Seminar Room 3 (FW26), William Gates Building

In this talk we will describe the evolution of a suite of advanced failure analysis techniques used for rapid fault localization on integrated circuits. These techniques have evolved from the basic electron-beam induced current method from electron microscopy. Clever beam energy control lead to the development of the resistive contrast imaging (RCI) technique. RCI proved very useful for evaluating the continuity of metal and poly interconnect layers. RCI was limited in that it provided information about all conductors; both good and bad. The need for rapid fault localization methods that return information from defective areas only lead to further technique development. Modifications to the bias and amplification setup used for RCI lead to the charge induced voltage alteration (CIVA) and the low beam energy, LECIVA, techniques. Like RCI, CIVA and LECIVA rely on an electron beam to stimulate the sample. Unlike RCI, they produce images by monitoring voltage changes across a constant current supply. This modification allows these techniques to produce images with content from the defective regions on integrated circuits only.

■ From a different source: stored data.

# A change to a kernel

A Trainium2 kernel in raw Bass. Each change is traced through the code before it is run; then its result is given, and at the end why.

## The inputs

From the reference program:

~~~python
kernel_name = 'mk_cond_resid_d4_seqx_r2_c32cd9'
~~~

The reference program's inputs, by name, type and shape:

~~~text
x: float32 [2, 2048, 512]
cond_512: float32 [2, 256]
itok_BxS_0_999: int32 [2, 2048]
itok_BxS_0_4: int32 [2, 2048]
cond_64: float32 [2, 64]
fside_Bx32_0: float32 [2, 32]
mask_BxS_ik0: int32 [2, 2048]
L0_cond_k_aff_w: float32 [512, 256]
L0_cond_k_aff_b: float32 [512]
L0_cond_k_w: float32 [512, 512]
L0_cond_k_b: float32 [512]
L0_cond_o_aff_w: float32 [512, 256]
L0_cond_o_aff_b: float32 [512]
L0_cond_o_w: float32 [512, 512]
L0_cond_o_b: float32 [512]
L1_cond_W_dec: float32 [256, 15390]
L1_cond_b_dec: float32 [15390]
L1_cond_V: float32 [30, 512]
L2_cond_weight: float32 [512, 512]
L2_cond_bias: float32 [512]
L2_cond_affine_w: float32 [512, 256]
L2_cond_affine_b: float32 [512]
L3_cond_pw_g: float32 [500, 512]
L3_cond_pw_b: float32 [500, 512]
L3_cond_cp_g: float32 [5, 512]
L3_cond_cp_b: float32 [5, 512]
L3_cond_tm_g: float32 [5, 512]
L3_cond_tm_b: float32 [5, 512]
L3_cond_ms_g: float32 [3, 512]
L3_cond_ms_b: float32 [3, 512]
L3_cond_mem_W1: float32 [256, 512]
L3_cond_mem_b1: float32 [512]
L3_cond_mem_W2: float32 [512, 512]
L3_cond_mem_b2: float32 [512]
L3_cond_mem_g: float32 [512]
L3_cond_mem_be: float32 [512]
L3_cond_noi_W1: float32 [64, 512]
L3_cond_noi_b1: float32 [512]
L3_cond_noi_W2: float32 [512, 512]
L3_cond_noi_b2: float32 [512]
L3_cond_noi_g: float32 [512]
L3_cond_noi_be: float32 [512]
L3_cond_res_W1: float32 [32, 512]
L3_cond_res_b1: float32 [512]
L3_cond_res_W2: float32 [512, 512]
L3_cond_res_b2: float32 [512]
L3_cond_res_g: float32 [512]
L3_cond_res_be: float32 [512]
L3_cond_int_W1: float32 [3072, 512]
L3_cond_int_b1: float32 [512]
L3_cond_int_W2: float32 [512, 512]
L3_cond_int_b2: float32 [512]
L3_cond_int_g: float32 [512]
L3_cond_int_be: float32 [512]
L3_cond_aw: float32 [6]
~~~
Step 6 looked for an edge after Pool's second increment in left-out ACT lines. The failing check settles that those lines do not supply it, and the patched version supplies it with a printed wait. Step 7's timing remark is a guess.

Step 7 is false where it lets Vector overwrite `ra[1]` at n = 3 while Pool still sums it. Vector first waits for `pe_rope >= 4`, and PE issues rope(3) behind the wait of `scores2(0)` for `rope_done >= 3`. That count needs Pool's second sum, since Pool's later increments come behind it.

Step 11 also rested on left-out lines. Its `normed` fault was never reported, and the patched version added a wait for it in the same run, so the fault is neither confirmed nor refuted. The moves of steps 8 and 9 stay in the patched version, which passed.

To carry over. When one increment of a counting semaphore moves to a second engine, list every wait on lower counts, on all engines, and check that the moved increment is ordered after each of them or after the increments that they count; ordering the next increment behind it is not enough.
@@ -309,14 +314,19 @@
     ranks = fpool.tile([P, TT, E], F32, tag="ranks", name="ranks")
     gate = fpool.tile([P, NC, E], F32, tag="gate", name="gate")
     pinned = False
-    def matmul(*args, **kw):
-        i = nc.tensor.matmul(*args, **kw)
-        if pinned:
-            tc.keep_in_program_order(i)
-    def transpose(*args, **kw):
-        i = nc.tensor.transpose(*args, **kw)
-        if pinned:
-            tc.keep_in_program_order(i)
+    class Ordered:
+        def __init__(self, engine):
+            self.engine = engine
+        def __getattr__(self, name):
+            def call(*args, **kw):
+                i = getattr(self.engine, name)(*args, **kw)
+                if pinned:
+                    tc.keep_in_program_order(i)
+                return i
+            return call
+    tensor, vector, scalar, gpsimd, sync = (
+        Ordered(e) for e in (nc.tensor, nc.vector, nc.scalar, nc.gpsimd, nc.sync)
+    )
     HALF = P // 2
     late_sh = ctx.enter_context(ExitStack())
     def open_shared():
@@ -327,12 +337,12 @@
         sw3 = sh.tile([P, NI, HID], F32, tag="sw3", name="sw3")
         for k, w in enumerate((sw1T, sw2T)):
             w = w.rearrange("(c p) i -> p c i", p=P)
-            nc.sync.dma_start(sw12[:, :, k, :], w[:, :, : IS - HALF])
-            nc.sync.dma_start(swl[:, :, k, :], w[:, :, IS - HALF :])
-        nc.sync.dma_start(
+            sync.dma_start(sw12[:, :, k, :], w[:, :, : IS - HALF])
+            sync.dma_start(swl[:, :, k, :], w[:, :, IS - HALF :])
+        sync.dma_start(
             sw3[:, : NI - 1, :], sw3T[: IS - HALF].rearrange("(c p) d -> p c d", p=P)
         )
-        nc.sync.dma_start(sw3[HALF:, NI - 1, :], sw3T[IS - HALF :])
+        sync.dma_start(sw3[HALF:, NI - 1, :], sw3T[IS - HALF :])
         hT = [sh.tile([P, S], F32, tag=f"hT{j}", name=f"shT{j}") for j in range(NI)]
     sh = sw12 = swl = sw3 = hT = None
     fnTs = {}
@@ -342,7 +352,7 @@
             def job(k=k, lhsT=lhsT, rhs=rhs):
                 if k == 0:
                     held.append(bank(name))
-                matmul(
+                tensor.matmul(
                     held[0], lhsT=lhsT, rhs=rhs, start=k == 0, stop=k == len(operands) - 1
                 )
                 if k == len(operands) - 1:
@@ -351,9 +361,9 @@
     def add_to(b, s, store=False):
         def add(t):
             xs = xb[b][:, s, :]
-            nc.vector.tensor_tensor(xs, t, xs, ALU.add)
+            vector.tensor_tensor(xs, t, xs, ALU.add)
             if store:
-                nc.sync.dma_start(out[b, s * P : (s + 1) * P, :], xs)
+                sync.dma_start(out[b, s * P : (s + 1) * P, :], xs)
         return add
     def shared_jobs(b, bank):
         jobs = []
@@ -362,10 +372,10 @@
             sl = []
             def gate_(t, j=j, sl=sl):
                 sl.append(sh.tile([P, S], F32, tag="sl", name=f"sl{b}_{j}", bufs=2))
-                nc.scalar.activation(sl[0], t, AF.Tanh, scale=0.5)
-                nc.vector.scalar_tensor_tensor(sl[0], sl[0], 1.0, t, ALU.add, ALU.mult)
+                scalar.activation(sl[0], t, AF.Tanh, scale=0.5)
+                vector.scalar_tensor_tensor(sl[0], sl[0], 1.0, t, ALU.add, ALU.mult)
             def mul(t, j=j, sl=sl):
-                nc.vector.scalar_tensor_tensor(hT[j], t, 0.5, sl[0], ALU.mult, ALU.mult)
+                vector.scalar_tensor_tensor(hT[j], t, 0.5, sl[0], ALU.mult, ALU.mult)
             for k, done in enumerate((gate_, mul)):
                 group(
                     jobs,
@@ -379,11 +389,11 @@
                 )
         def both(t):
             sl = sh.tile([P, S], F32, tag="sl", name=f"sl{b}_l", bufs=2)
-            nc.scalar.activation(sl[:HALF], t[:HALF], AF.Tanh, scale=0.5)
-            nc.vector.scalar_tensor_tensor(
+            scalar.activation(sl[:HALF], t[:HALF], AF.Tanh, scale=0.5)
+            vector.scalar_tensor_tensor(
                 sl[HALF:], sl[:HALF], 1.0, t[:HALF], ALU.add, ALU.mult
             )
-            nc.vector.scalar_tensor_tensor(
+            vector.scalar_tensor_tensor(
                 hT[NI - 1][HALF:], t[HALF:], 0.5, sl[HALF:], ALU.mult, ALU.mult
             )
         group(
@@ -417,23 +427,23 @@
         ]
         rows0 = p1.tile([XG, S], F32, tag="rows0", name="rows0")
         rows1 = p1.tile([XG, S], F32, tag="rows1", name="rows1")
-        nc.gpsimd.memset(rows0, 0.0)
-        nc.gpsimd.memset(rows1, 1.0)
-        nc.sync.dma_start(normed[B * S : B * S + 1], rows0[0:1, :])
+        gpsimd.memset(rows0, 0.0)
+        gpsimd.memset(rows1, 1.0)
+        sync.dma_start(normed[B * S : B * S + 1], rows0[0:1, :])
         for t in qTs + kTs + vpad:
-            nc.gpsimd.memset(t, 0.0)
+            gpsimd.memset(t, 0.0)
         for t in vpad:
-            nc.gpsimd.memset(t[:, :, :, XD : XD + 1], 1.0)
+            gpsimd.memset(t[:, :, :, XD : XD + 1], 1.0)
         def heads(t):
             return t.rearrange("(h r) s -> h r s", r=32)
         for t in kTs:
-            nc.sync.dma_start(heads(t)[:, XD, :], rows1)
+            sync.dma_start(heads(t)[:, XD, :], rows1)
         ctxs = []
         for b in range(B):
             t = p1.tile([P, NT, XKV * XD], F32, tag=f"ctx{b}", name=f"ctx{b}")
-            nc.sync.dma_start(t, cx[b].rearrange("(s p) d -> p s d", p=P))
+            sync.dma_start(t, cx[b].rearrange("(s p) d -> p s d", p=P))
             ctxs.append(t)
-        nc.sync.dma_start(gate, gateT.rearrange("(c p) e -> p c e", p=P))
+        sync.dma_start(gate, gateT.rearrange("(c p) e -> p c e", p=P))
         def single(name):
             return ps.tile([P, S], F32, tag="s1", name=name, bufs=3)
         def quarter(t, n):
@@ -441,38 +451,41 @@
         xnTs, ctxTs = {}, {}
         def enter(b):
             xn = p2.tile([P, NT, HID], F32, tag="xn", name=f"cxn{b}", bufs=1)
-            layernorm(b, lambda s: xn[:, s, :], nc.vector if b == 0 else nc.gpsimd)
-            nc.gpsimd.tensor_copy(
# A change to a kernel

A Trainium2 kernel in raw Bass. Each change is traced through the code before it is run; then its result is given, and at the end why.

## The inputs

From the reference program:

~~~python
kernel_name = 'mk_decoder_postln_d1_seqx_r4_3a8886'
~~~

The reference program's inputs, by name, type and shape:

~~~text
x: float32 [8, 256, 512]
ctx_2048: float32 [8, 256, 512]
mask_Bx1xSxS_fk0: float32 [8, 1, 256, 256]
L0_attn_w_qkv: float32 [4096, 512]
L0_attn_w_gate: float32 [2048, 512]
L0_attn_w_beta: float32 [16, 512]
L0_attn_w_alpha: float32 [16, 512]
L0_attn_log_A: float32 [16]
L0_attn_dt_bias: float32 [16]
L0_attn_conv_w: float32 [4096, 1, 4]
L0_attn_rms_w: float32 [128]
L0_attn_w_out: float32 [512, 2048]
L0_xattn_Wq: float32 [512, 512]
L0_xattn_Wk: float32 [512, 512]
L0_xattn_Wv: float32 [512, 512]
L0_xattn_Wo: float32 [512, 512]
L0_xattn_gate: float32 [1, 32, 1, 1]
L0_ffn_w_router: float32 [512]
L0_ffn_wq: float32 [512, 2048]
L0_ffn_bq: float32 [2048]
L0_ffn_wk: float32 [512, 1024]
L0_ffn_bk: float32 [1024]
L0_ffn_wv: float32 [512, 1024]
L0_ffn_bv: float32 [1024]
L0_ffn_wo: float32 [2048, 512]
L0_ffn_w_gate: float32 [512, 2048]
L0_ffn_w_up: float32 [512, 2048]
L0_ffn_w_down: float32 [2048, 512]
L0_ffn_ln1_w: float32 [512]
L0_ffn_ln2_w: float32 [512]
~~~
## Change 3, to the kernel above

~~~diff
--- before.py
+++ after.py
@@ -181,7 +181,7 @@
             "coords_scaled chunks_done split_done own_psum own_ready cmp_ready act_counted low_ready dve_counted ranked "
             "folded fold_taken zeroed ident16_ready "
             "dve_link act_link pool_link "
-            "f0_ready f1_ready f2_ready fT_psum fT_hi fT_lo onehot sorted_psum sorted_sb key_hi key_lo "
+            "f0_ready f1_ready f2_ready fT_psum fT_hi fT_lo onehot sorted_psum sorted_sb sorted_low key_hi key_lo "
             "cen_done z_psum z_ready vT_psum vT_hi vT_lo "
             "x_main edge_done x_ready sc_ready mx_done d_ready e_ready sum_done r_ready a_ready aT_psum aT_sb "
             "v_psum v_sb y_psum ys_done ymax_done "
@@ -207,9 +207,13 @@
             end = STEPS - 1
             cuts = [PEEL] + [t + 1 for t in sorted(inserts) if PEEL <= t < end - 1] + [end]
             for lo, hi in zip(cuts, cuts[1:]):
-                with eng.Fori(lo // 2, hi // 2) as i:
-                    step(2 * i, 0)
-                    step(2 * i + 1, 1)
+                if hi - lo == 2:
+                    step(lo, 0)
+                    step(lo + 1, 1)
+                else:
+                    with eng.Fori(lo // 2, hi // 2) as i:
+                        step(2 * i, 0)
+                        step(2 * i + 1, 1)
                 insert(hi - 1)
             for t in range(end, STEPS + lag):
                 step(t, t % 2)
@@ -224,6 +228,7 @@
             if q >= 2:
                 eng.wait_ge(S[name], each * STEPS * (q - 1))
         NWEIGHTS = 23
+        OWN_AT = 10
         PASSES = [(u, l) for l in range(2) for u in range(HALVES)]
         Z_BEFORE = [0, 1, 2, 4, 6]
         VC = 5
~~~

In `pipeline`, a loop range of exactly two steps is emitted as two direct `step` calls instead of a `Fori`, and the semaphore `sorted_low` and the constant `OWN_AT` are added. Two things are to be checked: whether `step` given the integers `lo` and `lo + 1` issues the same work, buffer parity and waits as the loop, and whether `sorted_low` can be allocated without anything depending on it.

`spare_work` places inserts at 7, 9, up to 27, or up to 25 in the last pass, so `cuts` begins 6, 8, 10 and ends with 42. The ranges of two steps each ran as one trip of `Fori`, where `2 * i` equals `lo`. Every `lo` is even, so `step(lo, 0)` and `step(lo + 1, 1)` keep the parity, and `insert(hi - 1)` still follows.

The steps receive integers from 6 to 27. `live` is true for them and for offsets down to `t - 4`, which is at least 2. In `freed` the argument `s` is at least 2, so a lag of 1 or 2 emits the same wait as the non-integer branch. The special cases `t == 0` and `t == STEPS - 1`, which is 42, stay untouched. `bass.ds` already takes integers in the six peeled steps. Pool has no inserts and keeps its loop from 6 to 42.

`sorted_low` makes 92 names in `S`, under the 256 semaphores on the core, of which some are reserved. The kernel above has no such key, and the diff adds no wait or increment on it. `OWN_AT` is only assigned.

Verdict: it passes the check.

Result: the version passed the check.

From these electron beam-based techniques, the optical beam equivalent, LIVA or light induced voltage alteration technique was developed for scanning laser microscope use. LIVA differed from it's electron beam counterparts only in the stimulus, i.e. the use of a scanned laser beam. LIVA relies on the generation of electron-hole pairs and requires the use of wavelengths less than 1100 nm. LIVA produces images similar to CIVA and LECIVA except that the conductor fan-out network is not visible, only diffusions connected to open conductors appear in the images. The thermally induced voltage alteration (TIVA) and Seebeck effect imaging (SEI) techniques solve this problem by using longer wavelength lasers where electron-hole pairs are not generated. TIVA and SEI use a thermal stimulus with the same basic bias method used in the original CIVA technique. TIVA, LIVA, and SEI have the ability to be used from the front or backside of the die. We will describe the physics behind each technique and demonstrate their applications through examples.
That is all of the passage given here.